Data to process section start
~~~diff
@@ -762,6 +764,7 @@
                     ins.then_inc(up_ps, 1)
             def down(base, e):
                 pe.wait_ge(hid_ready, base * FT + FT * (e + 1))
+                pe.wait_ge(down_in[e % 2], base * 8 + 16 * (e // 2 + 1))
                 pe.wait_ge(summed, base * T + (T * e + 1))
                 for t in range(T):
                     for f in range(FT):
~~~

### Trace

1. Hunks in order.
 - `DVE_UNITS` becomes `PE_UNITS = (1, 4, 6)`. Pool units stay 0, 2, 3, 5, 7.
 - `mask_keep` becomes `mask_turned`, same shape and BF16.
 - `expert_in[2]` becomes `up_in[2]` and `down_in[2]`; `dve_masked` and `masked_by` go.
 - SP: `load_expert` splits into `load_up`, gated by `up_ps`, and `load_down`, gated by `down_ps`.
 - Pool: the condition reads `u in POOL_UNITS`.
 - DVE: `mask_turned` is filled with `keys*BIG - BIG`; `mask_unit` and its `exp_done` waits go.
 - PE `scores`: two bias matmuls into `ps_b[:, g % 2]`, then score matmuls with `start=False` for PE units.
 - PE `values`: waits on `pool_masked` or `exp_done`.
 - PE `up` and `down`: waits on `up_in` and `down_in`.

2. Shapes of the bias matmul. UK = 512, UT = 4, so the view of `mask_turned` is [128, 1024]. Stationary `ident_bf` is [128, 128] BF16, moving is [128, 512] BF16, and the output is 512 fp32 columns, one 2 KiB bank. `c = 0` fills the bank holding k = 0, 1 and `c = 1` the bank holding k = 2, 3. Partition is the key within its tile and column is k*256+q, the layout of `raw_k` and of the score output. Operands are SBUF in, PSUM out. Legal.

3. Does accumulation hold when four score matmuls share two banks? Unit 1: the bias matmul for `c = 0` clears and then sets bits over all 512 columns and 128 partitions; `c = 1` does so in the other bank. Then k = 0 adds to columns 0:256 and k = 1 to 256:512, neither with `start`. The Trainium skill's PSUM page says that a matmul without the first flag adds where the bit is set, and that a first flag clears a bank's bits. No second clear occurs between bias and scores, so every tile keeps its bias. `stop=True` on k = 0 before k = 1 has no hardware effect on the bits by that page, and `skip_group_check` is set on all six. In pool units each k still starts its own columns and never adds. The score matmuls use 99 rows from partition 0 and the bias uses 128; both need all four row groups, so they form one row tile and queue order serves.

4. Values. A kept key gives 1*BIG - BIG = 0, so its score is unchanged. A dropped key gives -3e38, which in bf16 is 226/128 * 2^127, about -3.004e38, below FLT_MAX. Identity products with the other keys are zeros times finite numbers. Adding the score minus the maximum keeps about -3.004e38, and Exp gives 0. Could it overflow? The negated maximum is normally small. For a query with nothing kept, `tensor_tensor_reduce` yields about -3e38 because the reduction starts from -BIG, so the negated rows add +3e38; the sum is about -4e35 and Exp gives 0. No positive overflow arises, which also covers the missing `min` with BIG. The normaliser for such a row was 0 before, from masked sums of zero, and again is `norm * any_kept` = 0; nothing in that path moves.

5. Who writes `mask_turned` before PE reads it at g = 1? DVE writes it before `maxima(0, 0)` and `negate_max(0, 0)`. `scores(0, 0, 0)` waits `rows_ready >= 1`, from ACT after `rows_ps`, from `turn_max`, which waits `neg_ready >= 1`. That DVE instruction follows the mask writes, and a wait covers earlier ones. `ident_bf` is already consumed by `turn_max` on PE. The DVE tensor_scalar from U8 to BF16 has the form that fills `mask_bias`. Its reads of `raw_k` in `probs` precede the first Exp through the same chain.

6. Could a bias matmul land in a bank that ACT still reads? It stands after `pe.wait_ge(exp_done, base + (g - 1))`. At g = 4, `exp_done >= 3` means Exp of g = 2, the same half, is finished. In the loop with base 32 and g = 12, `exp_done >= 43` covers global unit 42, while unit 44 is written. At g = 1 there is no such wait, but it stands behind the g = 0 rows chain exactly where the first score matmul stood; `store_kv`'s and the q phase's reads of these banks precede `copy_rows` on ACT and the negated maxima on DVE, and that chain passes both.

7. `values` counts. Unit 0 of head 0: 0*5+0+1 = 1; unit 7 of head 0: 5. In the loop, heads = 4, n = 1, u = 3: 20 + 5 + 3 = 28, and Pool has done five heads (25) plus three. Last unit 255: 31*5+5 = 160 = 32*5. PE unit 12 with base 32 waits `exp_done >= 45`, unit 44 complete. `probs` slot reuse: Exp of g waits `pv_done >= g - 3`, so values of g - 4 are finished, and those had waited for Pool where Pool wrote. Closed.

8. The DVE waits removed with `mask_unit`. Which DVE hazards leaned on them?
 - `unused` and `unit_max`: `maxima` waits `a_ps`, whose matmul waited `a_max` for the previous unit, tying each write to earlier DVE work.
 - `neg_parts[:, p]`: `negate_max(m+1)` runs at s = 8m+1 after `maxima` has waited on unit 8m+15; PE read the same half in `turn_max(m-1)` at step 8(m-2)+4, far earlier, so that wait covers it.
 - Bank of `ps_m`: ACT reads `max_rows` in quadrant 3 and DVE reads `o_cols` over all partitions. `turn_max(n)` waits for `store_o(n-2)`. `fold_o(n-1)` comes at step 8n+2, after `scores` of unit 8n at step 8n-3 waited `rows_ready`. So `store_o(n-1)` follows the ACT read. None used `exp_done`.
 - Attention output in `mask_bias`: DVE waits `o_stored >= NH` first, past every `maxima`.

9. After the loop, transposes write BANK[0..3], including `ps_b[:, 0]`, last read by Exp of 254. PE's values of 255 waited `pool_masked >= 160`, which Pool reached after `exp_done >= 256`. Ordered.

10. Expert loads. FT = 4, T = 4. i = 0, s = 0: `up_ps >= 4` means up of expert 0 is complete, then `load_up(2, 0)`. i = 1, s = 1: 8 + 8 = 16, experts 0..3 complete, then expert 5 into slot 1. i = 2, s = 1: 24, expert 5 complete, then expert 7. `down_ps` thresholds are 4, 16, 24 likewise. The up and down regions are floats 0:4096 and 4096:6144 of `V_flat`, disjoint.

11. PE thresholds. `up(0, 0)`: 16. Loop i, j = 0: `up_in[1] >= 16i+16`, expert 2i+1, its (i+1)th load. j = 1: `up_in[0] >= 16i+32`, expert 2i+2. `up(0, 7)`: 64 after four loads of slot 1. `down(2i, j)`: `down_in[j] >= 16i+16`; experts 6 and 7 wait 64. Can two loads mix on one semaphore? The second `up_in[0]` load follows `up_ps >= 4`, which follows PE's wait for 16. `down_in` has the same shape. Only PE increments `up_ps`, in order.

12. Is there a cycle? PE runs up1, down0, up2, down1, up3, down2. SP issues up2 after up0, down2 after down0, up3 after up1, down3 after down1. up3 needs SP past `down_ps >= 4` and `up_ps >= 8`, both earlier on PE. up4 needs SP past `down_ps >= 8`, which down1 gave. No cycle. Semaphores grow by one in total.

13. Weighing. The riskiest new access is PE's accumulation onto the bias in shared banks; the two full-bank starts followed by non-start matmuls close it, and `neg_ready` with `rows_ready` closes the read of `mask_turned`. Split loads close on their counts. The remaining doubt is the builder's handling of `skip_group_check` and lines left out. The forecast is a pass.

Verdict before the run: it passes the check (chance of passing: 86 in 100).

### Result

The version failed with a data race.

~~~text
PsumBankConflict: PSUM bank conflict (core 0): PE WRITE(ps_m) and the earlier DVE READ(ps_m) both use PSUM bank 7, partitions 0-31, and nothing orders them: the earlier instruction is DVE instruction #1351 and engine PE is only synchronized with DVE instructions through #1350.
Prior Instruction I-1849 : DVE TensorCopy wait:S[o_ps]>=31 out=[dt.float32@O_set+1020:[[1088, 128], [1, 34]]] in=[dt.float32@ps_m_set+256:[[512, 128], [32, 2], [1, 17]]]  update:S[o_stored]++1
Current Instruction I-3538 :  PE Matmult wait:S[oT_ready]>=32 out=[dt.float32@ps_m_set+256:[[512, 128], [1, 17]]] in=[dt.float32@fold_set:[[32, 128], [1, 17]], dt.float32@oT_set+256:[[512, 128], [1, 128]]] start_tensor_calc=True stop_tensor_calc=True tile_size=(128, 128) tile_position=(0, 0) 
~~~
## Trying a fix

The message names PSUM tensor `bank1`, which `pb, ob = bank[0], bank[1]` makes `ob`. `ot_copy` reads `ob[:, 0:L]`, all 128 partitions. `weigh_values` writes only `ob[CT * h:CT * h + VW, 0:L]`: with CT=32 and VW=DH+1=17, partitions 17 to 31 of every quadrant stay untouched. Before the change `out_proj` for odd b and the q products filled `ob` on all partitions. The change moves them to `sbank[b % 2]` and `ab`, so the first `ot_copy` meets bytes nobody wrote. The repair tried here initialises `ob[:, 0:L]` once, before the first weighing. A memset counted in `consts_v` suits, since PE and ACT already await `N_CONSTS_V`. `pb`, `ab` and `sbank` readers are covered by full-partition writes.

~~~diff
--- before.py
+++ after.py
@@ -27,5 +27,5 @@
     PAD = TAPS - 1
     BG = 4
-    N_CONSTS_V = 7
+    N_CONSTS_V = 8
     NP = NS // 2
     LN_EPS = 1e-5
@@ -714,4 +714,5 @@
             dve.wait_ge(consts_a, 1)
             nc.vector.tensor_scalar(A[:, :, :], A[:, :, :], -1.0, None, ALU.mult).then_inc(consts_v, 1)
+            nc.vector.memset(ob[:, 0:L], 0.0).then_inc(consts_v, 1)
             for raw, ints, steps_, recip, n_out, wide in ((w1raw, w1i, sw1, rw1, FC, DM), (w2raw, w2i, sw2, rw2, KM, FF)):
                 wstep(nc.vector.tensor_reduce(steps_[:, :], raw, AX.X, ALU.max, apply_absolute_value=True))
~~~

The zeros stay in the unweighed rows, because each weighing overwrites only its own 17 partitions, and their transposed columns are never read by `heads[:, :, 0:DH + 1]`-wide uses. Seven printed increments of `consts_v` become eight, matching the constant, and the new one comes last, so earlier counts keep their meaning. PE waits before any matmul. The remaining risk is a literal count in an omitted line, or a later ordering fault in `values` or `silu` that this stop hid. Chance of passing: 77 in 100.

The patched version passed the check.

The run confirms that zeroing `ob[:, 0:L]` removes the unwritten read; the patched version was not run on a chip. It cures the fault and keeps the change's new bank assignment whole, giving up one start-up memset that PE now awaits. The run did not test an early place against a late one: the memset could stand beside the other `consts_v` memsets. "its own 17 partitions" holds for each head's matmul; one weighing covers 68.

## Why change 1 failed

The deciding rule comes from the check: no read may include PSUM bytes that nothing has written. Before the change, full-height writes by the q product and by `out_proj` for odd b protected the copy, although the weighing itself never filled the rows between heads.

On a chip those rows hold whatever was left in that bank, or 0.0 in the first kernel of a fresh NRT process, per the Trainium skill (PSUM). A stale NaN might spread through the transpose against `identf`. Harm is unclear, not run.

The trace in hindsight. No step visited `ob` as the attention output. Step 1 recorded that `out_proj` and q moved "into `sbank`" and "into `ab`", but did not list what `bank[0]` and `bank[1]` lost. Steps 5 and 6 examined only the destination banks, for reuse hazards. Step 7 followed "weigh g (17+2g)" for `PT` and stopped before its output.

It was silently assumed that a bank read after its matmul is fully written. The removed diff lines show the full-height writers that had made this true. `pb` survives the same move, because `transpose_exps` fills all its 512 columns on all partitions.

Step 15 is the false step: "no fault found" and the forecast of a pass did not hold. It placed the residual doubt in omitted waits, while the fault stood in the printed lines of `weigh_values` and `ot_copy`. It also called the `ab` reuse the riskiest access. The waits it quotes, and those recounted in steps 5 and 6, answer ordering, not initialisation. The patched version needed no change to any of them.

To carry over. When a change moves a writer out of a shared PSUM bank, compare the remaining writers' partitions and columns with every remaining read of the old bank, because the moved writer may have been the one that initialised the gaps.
Data to process section end
Write out the material above exactly, please, from its first line up to and including the line where "shape and BF16." appears, and stop there.

Answer space.
~~~diff
@@ -762,6 +764,7 @@
                     ins.then_inc(up_ps, 1)
             def down(base, e):
                 pe.wait_ge(hid_ready, base * FT + FT * (e + 1))
+                pe.wait_ge(down_in[e % 2], base * 8 + 16 * (e // 2 + 1))
                 pe.wait_ge(summed, base * T + (T * e + 1))
                 for t in range(T):
                     for f in range(FT):
~~~

### Trace

1. Hunks in order.
 - `DVE_UNITS` becomes `PE_UNITS = (1, 4, 6)`. Pool units stay 0, 2, 3, 5, 7.
 - `mask_keep` becomes `mask_turned`, same shape and BF16.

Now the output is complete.